▶ _How to complete this task_
Only lines containing the word "route" are needed; pull them out of the material.

********************

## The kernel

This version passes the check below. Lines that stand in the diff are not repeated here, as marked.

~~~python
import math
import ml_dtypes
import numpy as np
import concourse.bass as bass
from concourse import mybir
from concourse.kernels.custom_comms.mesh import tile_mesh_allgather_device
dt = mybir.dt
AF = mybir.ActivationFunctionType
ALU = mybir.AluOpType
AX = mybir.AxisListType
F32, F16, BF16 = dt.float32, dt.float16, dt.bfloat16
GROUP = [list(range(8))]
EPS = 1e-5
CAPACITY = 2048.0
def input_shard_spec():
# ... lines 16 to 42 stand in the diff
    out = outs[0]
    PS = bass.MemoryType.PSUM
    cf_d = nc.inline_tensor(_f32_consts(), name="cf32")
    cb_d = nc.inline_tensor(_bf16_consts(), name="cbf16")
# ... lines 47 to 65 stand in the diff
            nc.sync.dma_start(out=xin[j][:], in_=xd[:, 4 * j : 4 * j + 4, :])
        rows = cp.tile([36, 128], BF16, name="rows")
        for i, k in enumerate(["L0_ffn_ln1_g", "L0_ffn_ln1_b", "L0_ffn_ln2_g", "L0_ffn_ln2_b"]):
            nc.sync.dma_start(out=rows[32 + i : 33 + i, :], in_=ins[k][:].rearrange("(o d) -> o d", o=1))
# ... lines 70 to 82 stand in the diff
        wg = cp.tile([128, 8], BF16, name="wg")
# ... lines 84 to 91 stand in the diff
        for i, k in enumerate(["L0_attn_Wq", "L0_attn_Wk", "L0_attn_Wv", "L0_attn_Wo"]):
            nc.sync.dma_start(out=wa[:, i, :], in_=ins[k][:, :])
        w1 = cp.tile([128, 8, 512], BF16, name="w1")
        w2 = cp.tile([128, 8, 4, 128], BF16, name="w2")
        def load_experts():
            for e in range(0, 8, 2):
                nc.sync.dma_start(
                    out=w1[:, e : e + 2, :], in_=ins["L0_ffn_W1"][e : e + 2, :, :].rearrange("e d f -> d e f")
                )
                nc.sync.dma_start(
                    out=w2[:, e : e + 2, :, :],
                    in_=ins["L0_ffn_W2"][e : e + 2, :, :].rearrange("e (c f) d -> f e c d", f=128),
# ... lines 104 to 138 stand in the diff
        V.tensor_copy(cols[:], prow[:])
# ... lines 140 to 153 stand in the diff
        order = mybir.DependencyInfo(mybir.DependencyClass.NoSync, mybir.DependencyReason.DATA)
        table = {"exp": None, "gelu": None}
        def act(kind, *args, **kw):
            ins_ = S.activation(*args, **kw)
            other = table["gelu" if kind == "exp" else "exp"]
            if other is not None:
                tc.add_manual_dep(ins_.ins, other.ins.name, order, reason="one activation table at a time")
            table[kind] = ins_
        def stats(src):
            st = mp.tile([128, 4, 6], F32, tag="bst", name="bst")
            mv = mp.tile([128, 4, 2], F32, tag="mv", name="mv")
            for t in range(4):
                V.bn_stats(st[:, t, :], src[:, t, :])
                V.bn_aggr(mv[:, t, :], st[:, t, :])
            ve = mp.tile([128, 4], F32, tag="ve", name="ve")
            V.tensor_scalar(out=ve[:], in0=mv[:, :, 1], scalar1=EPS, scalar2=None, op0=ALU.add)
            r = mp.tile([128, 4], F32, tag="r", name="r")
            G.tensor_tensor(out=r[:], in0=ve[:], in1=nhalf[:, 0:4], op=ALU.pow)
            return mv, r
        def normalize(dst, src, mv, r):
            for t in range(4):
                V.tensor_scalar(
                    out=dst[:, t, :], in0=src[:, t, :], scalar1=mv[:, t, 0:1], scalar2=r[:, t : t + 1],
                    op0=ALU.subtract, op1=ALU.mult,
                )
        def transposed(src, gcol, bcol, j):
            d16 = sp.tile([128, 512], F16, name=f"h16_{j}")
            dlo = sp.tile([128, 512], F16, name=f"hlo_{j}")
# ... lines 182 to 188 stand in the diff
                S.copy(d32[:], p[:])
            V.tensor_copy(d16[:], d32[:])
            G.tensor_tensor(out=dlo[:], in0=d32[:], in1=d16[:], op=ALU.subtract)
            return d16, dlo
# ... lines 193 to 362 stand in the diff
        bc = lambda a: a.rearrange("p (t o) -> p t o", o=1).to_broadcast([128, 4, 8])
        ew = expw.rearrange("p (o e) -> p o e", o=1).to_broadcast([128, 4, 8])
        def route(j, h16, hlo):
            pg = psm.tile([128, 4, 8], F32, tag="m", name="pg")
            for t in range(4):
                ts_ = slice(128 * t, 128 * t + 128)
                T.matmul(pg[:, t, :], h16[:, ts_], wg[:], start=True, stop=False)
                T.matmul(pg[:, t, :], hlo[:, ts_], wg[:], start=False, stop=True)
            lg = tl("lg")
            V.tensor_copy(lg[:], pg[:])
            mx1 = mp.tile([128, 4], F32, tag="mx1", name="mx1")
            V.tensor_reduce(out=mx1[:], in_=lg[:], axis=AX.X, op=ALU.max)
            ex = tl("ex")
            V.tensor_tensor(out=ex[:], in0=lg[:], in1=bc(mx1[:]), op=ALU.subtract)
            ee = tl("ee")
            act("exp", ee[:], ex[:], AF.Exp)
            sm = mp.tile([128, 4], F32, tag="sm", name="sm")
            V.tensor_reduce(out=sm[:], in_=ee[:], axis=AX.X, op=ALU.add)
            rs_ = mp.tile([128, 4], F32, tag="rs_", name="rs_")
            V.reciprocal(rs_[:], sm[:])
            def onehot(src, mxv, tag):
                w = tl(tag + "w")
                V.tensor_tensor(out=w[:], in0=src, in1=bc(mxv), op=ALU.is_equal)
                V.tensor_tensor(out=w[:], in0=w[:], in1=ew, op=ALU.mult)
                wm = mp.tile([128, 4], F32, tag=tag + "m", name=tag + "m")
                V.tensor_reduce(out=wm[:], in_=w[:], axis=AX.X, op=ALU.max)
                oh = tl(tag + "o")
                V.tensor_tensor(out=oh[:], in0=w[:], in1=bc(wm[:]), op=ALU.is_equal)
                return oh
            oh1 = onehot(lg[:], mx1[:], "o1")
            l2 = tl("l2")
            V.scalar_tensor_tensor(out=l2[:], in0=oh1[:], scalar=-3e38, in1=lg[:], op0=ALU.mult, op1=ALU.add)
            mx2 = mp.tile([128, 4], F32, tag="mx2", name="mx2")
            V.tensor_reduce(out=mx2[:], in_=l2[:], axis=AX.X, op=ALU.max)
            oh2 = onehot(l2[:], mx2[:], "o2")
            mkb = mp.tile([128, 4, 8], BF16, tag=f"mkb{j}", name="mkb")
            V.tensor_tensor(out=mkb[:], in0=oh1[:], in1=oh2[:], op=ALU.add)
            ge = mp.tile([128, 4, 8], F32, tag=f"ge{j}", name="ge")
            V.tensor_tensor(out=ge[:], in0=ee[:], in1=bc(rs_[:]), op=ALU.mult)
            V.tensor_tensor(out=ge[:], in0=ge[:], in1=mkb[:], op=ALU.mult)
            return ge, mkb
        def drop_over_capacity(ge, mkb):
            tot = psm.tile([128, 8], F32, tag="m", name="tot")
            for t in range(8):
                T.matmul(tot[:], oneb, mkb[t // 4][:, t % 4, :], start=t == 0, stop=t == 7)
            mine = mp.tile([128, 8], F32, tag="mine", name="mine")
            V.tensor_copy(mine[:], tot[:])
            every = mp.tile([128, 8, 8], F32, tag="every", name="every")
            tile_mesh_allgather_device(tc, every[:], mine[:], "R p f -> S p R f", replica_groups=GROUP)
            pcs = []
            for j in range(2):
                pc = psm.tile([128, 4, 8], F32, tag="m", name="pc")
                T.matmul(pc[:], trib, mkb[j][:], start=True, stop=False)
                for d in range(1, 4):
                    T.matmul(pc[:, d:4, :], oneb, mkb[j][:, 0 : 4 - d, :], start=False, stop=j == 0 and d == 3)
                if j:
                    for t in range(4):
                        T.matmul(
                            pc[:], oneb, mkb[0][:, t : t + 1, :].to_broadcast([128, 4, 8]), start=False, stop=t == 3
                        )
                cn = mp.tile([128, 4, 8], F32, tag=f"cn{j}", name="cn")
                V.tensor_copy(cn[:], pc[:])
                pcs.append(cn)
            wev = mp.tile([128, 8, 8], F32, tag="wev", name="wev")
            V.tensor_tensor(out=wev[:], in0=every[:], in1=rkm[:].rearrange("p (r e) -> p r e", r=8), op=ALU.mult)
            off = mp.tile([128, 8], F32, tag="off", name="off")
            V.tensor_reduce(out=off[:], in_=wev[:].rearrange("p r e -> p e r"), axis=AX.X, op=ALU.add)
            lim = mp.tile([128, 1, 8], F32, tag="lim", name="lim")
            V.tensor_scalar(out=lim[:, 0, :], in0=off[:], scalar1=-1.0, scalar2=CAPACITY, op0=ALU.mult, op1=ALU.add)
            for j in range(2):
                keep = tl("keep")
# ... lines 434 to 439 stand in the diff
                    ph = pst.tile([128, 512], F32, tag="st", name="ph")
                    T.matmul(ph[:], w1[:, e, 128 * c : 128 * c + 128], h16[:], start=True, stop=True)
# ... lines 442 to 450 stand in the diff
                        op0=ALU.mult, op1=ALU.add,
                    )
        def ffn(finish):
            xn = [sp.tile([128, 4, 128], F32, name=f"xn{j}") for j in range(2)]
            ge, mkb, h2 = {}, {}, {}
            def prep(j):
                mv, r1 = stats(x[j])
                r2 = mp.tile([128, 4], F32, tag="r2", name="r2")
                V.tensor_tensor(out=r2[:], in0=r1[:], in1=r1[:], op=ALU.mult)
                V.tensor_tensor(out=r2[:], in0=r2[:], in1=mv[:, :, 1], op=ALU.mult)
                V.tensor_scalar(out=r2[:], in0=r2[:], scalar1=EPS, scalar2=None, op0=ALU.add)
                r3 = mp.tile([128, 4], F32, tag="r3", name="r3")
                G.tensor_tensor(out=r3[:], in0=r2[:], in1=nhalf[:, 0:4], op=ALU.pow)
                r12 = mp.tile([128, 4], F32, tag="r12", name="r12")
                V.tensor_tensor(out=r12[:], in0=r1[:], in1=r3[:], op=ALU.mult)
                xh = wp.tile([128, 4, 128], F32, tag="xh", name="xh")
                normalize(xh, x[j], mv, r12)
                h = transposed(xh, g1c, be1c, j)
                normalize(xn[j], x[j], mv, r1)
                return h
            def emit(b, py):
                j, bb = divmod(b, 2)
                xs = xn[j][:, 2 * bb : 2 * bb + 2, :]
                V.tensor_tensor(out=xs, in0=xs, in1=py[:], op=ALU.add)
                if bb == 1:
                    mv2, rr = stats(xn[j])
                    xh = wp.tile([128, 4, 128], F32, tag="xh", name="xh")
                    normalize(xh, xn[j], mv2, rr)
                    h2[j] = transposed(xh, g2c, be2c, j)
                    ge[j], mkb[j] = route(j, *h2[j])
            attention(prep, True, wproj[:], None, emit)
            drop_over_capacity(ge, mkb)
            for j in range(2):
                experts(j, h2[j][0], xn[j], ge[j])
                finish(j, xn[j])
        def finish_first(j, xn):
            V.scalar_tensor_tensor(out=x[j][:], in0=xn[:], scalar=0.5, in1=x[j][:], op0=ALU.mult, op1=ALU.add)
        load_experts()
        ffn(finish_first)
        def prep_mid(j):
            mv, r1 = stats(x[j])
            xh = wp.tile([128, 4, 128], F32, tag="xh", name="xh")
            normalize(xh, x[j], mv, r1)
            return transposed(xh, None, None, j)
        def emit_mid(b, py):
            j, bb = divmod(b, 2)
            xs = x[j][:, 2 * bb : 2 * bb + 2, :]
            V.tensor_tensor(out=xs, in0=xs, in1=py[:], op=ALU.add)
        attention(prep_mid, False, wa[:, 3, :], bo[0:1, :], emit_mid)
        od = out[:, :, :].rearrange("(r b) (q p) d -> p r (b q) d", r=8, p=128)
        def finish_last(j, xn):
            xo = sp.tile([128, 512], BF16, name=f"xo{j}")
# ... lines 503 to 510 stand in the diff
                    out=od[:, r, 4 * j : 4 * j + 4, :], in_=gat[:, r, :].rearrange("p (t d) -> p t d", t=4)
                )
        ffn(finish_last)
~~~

********************

▶ _Written reply_
        def route(j, h16, hlo):
                    ge[j], mkb[j] = route(j, *h2[j])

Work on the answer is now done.